◆ Data shown:

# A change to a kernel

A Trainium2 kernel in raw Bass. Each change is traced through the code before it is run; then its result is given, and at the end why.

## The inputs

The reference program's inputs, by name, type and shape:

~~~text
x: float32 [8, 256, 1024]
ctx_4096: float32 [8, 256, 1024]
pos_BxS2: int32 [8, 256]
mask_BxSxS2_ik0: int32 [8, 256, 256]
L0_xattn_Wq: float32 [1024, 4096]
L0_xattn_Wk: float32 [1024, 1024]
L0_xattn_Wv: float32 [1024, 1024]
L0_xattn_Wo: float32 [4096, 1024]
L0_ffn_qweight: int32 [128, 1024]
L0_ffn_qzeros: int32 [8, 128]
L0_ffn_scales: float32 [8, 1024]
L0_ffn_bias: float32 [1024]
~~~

◆ Exercise description:
Everything in the listing above should be printed again exactly.

◆ Answer to the problem:
# A change to a kernel

A Trainium2 kernel in raw Bass. Each change is traced through the code before it is run; then its result is given, and at the end why.

## The inputs

The reference program's inputs, by name, type and shape:

~~~text
x: float32 [8, 256, 1024]
ctx_4096: float32 [8, 256, 1024]
pos_BxS2: int32 [8, 256]
mask_BxSxS2_ik0: int32 [8, 256, 256]
L0_xattn_Wq: float32 [1024, 4096]
L0_xattn_Wk: float32 [1024, 1024]
L0_xattn_Wv: float32 [1024, 1024]
L0_xattn_Wo: float32 [4096, 1024]
L0_ffn_qweight: int32 [128, 1024]
L0_ffn_qzeros: int32 [8, 128]
L0_ffn_scales: float32 [8, 1024]
L0_ffn_bias: float32 [1024]
~~~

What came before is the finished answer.